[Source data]
-----

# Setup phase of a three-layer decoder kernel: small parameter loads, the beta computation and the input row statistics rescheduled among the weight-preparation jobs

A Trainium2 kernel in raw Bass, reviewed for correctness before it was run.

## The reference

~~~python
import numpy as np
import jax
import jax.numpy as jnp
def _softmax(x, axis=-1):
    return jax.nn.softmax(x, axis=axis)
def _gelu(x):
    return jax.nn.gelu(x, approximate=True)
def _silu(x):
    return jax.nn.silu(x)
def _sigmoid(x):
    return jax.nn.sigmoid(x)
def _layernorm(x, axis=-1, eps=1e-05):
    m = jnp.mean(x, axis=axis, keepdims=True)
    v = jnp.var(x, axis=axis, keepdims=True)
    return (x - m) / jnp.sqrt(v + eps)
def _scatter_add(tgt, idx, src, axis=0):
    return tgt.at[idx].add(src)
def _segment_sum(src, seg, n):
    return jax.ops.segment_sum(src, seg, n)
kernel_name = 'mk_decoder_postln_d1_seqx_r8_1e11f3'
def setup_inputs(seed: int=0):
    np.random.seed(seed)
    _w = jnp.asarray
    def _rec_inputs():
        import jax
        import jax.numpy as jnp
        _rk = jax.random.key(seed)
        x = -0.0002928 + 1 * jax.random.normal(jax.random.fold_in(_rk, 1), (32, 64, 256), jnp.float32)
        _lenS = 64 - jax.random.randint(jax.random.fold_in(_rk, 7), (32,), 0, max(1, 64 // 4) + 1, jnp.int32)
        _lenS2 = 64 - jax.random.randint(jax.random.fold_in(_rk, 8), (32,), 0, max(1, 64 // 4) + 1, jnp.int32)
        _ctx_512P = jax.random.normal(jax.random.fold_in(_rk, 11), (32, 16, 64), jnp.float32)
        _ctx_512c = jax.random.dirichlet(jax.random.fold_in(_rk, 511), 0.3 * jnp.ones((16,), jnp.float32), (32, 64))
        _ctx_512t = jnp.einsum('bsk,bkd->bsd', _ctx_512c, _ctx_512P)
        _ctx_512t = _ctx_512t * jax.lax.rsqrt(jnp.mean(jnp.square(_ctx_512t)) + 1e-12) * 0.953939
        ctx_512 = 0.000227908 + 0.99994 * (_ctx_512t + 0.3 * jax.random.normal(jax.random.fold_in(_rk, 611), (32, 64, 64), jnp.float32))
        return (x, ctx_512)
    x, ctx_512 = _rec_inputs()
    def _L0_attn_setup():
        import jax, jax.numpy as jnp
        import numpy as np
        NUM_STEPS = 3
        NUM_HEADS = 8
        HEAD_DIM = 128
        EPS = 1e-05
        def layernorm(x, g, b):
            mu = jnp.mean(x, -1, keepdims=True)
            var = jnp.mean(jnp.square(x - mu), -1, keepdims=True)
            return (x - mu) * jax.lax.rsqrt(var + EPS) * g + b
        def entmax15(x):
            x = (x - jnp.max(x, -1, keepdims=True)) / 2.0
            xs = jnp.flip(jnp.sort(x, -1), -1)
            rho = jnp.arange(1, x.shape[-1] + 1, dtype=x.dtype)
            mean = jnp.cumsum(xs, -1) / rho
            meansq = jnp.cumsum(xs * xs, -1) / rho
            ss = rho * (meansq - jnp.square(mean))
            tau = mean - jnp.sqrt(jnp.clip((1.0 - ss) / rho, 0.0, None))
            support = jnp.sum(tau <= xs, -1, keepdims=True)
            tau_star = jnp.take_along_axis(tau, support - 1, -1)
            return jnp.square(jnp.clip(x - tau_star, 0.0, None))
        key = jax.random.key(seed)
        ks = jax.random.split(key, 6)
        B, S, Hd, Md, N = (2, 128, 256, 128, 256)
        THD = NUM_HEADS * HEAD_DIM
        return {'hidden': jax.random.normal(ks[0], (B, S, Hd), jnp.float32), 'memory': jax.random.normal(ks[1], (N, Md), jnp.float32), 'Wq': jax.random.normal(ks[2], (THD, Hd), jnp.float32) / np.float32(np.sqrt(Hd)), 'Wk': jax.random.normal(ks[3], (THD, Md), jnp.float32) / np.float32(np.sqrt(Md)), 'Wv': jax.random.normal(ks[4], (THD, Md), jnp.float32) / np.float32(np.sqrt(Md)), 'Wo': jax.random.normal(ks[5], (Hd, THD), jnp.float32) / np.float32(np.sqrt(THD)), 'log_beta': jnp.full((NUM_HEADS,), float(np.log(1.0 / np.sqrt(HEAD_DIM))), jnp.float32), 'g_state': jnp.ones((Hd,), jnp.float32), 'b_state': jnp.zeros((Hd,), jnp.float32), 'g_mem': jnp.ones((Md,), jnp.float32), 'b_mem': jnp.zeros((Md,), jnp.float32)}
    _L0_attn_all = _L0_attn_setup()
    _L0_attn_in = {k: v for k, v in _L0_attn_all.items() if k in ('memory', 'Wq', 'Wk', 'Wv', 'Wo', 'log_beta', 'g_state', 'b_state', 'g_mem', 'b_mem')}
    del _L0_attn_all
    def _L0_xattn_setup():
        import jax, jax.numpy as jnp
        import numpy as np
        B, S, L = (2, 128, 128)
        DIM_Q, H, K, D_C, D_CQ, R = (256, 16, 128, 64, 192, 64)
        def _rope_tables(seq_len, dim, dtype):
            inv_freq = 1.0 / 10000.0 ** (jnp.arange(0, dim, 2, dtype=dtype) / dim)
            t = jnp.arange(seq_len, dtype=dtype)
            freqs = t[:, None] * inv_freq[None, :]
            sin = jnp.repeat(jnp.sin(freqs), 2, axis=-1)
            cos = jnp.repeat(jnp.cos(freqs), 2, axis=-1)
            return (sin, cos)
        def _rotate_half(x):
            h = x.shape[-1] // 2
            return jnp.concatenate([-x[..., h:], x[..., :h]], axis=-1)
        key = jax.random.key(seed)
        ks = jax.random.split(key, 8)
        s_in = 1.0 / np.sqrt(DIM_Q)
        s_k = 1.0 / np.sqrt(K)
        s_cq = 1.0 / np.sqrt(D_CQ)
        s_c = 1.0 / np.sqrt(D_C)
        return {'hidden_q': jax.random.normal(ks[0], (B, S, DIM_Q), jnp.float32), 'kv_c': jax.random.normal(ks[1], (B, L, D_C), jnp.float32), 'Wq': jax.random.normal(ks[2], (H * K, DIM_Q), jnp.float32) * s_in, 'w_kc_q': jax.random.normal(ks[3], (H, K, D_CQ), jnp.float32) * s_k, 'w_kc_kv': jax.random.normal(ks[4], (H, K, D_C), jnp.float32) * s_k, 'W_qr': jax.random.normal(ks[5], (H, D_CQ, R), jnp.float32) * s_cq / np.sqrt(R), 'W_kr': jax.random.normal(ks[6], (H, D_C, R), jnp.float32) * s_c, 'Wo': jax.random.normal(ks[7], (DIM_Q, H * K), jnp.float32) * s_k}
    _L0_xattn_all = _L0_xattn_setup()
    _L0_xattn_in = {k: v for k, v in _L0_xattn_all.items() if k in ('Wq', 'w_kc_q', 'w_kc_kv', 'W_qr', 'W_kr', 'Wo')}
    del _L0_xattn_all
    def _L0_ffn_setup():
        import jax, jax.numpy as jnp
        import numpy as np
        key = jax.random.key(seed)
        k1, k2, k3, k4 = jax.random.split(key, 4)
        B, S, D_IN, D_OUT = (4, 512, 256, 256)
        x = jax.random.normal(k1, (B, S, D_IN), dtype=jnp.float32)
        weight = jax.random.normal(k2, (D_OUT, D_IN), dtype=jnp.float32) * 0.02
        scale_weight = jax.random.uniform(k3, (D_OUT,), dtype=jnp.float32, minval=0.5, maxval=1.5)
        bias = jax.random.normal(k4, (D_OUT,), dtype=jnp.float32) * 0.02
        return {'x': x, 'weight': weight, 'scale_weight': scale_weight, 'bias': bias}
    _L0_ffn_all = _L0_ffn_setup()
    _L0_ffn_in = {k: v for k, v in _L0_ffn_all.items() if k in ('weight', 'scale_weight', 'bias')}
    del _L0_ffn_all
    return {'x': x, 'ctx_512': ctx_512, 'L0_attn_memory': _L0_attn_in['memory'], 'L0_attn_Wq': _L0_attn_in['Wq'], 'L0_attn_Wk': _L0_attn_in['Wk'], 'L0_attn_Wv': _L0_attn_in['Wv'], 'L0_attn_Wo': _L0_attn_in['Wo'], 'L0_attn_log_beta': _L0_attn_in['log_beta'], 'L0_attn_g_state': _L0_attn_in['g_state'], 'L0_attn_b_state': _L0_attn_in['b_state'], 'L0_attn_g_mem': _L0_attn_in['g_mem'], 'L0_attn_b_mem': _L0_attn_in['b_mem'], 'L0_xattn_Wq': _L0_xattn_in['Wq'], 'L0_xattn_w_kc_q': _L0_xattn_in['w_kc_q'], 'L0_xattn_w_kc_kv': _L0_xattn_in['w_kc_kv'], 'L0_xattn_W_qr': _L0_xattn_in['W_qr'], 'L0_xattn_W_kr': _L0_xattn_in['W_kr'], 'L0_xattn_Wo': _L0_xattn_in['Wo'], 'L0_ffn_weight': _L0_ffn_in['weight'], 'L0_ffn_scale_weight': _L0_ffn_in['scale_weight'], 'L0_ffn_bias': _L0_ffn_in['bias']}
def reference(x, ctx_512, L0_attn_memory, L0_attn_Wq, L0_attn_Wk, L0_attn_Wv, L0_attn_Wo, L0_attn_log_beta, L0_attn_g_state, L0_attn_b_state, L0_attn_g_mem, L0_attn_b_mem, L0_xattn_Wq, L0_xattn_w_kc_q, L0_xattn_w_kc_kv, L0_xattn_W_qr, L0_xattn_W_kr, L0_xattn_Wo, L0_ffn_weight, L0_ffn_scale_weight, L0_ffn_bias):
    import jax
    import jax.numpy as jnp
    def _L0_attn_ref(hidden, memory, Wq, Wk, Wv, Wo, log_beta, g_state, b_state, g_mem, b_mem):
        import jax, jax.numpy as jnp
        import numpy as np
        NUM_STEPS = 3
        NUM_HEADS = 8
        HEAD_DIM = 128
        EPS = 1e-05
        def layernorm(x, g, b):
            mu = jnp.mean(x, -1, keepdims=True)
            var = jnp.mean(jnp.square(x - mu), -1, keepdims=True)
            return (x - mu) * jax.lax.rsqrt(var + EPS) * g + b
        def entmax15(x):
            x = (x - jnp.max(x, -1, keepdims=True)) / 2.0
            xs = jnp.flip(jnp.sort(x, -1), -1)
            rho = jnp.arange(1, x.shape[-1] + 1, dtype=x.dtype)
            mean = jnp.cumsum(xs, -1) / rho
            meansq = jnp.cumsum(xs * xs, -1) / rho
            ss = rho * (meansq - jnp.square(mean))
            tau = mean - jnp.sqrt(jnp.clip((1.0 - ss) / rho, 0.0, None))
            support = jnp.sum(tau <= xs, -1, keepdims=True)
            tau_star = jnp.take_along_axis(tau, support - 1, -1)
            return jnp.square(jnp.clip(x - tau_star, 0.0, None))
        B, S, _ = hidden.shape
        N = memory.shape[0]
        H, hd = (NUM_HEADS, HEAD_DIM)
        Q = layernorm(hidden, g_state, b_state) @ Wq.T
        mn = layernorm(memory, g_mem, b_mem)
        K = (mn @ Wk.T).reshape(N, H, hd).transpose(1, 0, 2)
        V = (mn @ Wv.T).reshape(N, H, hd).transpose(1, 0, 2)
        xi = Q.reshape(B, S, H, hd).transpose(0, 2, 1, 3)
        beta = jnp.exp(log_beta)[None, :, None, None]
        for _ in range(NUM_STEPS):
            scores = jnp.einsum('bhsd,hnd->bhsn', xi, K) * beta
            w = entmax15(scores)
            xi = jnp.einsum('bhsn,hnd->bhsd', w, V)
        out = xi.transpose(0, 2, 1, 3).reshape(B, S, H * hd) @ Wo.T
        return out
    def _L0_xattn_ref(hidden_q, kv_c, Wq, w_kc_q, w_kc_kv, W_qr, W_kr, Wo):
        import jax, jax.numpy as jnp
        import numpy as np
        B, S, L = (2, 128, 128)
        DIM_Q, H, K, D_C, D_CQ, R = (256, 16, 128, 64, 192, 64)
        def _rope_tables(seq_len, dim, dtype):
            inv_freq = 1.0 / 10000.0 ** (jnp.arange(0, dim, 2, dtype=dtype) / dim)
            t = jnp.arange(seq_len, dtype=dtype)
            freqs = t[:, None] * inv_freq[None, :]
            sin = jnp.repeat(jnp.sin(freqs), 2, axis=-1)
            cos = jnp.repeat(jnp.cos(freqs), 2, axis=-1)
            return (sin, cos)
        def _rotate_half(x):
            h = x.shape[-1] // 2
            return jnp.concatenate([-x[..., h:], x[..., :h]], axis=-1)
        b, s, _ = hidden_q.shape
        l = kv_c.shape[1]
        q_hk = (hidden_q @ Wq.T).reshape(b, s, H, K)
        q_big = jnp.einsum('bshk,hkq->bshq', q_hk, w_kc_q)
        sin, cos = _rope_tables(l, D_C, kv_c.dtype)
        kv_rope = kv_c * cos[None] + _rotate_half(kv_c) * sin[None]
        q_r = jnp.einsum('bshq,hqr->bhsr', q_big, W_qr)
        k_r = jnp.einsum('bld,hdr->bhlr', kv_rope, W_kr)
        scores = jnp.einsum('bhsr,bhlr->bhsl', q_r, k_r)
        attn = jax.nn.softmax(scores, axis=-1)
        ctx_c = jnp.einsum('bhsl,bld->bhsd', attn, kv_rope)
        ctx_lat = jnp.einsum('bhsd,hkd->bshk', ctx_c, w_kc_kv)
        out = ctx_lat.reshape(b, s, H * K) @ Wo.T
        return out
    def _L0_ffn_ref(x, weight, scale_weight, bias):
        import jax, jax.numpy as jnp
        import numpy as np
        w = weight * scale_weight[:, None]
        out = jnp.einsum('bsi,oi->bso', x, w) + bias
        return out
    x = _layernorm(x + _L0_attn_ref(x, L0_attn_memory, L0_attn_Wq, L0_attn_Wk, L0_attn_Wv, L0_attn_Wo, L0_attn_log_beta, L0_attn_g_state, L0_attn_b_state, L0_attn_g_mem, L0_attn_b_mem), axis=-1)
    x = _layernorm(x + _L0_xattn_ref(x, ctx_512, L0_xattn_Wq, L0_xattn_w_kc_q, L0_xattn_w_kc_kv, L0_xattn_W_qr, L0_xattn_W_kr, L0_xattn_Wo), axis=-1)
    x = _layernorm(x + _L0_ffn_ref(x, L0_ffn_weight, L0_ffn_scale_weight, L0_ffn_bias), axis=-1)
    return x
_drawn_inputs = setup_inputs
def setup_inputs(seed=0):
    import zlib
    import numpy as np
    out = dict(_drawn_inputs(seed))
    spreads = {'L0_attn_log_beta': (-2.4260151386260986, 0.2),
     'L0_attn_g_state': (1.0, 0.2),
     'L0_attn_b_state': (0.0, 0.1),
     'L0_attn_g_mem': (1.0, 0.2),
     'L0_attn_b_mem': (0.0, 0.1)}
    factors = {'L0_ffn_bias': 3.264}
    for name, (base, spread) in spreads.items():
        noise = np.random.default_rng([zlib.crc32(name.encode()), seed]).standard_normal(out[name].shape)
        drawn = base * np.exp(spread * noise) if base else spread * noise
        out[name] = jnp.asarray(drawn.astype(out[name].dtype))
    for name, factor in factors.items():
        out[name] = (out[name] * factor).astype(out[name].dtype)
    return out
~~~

-----

■ The problem ■
Please tally the lines of the data in which the string "bshk" appears and write only the total.

■ Result ■
2